The final plan to shutter the Sonoma Developmental Center in 2018 was submitted last week. A response from the state Legislature may not come until early next year.
After just three months of an accelerated public input period regarding the planned closure of the Sonoma Developmental Center, the Department of Developmental Services submitted its required Plan for Closure to the California State Legislature on Oct. 1.
As expected from the earlier draft closure plan released two scant weeks earlier, on Sept. 15, the final plan hews closely to the department’s model of the Lanterman closure in 2014, and seems to give scant weight to the hours of public testimony from guardians and parents of SDC residents, current and past employees, the Transform SDC coalition and other stakeholders.
“I think it is a continuation towards a fast track to closure,” said Kathleen Miller of the SDC Parent Hospital Association. “Our loved ones appear expendable.”
Following the draft report’s issue, DDS did hold a second public testimony session, on Sept. 21 in Sonoma. Some of the comments and suggestions from that session were added to the final report, according to a bullet-point “summary of changes” issued by the department with its final report. Forty-seven people testified at that meeting, and another 42 submitted comments by email or online.
The report characterized those additional comments as “reflecting” earlier public comment on the issues surrounding the facility’s closure. These include “the need for services to be established at SDC in perpetuity, further concerns that the proposed closure timeline is too short, requests that the plan needs to include safety-net services and a better description of what happens if individuals ‘fail’ in the community, [and] requests that the Department address the emotional and spiritual needs of individuals in transition.”
Advocates for building homes and services on the present Eldridge site to “serve the individuals at SDC, as well as those in the community that may have parallel needs,” were also recognized.
Also added to the draft plan were impact statements from two of the state’s regional centers most involved in the current resident population at SDC, Golden Gate and Alta California regional centers. Other regional centers that have “clients” in residence at SDC include North Bay, East Bay, San Andreas and Far Northern regional centers.
Most if not all of the current SDC population – numbering 391 individuals as of Sept. 30 – are officially served by those regional centers, but in residence at SDC. While nearly all of the regional centers expressed overt support for the plan to close SDC, several of them specifically pointed out the need for adequate funding from the Legislature to continue, or begin, providing services for their clients.
“Essential to the regional center’s ability to successfully support this policy will be adequate dollars for the regional center to provide assessment, person-centered planning, service coordination, clinical support, resource development and quality management,” read the statement from the Golden Gate Regional Center, for example.
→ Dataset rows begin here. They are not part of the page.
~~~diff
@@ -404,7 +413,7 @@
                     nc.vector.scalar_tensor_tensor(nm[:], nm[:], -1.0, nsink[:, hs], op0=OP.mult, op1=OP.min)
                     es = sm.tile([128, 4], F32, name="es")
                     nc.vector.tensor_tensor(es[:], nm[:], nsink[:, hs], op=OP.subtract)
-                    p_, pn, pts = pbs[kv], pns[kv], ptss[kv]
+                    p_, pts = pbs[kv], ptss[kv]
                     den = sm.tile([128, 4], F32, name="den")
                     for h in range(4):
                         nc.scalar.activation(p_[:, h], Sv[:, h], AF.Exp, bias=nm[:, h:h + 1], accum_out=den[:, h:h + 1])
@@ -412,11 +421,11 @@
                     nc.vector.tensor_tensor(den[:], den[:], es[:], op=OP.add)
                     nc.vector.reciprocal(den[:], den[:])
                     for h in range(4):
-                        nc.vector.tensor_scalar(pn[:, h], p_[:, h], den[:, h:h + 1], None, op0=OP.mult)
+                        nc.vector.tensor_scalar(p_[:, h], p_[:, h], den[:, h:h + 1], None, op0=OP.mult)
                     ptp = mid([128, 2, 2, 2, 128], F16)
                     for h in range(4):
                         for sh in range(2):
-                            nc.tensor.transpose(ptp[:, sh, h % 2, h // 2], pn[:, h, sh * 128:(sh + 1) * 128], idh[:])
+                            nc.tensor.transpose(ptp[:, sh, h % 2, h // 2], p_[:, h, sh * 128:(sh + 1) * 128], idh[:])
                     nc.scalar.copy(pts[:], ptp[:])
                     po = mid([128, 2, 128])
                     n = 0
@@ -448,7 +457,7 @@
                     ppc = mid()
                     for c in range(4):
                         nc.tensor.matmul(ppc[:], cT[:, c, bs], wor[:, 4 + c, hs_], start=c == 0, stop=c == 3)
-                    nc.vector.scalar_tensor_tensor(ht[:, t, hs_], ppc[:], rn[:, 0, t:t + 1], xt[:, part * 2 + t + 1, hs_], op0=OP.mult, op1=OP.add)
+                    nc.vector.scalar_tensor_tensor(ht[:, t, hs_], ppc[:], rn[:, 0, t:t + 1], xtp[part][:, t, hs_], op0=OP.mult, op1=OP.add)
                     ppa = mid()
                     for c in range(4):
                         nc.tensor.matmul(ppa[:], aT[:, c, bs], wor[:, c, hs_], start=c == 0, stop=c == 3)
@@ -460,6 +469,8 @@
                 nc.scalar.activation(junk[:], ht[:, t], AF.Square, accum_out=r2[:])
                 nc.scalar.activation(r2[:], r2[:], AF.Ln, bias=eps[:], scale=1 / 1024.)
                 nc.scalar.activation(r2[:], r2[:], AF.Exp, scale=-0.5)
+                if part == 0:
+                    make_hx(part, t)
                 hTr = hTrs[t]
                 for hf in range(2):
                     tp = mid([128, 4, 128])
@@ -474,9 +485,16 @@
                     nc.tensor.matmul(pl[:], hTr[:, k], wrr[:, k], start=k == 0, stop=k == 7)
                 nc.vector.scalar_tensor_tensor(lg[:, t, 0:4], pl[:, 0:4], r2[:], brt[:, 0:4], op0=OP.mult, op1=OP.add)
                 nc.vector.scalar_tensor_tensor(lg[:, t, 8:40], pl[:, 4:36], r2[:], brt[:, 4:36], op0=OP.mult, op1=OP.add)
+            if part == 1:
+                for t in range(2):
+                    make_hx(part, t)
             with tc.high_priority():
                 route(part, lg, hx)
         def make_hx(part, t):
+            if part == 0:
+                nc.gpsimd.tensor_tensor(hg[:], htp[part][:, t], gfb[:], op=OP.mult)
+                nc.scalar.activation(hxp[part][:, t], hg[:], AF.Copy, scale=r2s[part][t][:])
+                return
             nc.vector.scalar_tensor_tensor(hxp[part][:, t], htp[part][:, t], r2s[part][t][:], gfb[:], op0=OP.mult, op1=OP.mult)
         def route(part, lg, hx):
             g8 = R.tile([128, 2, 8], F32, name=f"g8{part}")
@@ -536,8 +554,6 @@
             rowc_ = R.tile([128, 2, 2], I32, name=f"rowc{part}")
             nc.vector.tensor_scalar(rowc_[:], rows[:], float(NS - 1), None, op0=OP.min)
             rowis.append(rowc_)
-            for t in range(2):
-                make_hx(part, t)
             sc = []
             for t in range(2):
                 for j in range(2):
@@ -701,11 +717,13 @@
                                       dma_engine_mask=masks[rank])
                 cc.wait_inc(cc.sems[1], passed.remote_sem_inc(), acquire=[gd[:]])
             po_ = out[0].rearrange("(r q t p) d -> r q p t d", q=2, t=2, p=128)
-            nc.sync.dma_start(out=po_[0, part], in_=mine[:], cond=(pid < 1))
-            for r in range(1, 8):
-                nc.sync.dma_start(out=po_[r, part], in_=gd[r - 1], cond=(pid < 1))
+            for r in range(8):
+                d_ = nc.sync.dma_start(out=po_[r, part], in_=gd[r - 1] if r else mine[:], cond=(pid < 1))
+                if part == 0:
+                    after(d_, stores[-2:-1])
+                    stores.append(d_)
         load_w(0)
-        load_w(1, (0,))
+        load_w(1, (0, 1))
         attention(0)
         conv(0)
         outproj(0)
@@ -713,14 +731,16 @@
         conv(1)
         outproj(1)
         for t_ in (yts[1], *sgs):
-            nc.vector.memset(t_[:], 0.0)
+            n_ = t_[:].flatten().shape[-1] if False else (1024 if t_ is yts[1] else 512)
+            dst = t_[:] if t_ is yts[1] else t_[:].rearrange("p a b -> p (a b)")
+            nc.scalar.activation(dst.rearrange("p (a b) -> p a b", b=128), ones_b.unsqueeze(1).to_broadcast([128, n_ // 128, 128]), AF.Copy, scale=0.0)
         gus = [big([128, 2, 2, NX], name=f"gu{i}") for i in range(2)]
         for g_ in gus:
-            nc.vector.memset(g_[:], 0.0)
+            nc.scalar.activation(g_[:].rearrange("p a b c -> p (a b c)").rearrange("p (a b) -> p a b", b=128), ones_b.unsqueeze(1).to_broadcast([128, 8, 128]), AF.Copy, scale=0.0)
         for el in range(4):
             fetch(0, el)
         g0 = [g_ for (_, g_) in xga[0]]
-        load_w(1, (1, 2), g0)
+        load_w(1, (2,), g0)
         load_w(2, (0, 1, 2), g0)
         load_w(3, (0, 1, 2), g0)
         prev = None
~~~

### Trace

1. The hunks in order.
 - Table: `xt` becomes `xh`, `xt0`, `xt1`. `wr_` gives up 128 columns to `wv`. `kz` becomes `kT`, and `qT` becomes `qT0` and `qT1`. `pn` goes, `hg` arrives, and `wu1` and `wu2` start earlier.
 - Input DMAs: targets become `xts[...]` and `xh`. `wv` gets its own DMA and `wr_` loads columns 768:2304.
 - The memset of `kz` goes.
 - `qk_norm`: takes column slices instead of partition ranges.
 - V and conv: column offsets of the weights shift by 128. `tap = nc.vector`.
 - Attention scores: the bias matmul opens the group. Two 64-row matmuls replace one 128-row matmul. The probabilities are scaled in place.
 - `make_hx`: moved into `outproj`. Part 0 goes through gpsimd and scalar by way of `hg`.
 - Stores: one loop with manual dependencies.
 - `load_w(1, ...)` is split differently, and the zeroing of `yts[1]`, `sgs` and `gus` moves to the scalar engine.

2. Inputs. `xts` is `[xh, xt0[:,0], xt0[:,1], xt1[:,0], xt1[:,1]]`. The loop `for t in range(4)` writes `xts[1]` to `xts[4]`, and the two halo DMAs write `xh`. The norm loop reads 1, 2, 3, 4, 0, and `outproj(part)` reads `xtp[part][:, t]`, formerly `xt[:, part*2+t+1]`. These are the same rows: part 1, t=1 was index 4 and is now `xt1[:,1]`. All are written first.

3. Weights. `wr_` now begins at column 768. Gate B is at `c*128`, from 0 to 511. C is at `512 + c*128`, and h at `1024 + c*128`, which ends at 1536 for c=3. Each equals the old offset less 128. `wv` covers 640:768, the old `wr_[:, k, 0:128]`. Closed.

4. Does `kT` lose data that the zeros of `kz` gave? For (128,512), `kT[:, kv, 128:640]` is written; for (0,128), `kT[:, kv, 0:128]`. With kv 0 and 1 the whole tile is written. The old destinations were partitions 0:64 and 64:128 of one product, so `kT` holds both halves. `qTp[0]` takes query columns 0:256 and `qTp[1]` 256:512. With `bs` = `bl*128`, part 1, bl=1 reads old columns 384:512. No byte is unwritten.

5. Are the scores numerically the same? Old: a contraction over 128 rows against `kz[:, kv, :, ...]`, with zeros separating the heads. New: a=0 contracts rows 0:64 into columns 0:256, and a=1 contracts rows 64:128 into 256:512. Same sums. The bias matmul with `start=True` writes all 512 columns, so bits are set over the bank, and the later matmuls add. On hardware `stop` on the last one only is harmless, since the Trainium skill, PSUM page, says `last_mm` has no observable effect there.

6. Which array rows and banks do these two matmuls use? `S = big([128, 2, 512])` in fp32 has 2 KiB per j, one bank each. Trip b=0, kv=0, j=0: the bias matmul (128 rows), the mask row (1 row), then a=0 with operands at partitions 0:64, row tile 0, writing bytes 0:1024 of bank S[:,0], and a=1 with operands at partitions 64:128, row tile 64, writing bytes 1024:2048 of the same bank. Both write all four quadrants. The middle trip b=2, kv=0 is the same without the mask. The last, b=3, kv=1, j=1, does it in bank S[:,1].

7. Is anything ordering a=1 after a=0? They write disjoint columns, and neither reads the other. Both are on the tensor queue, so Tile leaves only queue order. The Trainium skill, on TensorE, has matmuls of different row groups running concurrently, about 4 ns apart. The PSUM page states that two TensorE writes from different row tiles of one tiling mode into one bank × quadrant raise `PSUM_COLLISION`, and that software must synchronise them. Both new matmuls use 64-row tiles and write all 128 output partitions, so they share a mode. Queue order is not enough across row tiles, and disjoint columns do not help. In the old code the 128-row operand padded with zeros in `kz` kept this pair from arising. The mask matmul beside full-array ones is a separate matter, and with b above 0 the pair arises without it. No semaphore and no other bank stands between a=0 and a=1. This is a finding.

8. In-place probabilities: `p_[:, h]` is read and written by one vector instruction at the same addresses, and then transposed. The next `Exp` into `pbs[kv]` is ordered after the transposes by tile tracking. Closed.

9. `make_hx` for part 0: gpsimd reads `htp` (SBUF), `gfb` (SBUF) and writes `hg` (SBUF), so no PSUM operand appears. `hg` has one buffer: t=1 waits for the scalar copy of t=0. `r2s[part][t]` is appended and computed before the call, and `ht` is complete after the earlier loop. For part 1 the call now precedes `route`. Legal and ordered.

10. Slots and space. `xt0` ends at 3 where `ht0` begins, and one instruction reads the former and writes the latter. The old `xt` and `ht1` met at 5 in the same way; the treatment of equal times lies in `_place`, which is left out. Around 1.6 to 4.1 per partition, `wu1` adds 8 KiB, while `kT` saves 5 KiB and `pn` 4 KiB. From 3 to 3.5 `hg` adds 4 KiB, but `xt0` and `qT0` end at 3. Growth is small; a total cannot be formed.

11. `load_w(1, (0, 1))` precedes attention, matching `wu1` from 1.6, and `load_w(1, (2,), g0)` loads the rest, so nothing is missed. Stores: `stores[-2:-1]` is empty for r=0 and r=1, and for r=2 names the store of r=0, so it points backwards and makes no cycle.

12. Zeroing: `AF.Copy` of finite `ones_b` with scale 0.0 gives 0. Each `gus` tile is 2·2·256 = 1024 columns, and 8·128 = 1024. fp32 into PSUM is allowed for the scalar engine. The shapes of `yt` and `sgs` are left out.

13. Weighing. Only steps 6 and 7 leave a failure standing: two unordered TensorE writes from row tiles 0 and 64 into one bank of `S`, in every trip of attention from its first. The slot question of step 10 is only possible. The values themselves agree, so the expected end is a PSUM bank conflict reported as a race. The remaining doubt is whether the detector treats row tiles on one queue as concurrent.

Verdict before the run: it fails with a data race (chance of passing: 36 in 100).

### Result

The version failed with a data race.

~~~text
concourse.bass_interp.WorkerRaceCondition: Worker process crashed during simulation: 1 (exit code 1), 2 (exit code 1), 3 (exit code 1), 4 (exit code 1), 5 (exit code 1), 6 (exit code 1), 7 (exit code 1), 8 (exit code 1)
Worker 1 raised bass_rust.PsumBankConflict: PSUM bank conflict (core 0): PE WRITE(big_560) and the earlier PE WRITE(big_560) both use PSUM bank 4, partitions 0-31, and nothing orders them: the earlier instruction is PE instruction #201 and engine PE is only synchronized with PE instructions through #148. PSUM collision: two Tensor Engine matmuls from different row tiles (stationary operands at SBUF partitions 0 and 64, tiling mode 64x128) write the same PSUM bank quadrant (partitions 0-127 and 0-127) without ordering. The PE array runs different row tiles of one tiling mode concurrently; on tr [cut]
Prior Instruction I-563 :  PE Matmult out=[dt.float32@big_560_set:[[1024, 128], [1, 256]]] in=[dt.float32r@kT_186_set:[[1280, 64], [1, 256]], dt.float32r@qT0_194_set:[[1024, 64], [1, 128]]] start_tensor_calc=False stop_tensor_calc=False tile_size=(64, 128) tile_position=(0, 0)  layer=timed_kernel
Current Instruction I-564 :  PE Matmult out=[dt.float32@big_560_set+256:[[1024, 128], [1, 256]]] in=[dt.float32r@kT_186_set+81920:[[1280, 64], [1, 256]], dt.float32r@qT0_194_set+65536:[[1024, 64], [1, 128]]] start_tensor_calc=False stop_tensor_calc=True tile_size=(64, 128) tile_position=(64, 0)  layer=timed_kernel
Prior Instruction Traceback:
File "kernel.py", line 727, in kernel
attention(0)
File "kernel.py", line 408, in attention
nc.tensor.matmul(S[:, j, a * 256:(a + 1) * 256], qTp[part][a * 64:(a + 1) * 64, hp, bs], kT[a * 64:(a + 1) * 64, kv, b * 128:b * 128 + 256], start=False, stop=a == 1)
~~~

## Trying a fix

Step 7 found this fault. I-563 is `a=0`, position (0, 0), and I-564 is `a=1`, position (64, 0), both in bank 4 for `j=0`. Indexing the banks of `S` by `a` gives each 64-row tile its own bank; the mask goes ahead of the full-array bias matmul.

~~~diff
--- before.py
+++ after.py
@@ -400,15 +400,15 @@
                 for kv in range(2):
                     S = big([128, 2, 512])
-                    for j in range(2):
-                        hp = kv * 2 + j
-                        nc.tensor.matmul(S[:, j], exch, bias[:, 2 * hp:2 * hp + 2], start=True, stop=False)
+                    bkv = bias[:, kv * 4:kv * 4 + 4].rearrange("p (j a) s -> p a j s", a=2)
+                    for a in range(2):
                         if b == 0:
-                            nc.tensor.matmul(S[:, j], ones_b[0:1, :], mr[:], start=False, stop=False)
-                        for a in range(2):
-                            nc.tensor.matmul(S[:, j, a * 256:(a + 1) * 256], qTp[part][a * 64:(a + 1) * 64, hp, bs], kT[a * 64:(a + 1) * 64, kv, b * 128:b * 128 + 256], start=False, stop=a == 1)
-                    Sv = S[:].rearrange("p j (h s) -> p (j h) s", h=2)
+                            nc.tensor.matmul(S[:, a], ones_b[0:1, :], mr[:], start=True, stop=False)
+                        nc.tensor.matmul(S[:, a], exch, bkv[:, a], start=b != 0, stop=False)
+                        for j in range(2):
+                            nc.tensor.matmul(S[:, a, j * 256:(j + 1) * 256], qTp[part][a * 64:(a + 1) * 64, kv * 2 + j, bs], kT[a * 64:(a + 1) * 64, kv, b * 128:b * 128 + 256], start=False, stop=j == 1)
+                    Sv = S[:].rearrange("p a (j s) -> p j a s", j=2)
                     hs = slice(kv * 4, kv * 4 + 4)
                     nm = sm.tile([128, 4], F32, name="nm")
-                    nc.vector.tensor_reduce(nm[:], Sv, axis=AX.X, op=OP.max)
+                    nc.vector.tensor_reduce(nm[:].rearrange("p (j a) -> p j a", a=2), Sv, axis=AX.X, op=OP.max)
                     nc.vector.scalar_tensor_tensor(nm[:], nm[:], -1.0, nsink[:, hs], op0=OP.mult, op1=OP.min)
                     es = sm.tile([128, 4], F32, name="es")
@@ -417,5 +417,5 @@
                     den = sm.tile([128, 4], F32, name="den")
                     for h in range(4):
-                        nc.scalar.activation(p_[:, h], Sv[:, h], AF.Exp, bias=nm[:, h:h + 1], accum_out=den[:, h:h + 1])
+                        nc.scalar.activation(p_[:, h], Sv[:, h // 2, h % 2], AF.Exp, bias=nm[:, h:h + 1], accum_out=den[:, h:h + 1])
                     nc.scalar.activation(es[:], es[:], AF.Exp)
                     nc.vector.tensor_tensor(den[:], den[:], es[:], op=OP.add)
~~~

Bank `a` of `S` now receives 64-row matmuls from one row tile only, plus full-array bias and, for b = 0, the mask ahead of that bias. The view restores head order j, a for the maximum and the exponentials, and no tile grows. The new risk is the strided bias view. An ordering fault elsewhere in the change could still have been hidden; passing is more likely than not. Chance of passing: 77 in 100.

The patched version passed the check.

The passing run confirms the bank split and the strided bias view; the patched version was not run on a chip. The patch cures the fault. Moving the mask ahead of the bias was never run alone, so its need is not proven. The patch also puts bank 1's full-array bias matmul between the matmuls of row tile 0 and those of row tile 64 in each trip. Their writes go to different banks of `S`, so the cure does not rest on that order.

The report was delivered by hard copy and digital email on Thursday, Oct. 1 to the Legislature, including committee consultants, as required by the Governor’s 2015-2016 budget and a trailer bill. The next response from the Legislature may not come until next year, though Sen. Mike McGuire will be convening a hearing of the Senate Human Services Committee, which he chairs, to review the closure plan before the end of the year.
Noting that the final draft plan reflected “mostly technical and organizational changes to the draft plan that was submitted several weeks ago,” 1st District Supervisor Susan Gorin said she was in the process of evaluating the county’s “very specific interest in protecting and preserving the undeveloped land, and transferring that land into the Sonoma county regional parks, and state parks for that matter.”
The reuse of the nearly 1,000 acres where the SDC currently sits is one of the key concerns, after the health and continued care for the residents. But the DDS has shied away from addressing the property’s future disposal, saying that the issue is one for General Services, and not their department.
“We will be working with the SDC Coalition – the Sonoma Land Trust, the Parent Hospital Association and the Sonoma Ecology Center – on an approach to planning the reuse of the site,” said Gorin.
The final plan does acknowledge that the proposed moratorium on placements from SDC into community facilities is a “significant theme of stakeholder feedback,” but the department’s rebuttal to that concern is once again that such a moratorium is “unnecessary and contrary to law.”
“A moratorium would prevent placement out of SDC of individuals for whom appropriate community services and supports have been identified and are available,” reads the report. “Moreover, a moratorium on placements from SDC would violate residents’ rights not only under the Lanterman Act but also under federal law, including the Americans with Disabilities Act.”
“We are going to be advocating for continuing services and housing on the site as the closure plan continues to be implemented,” said Gorin firmly.
Similarly, concerns about the fate of the current 1,300 employees at SDC are acknowledged, but not really solved. “It is unclear as to what specific economic effects the closure will have at this time, although stakeholders note the economic impact could be significant,” according to the report.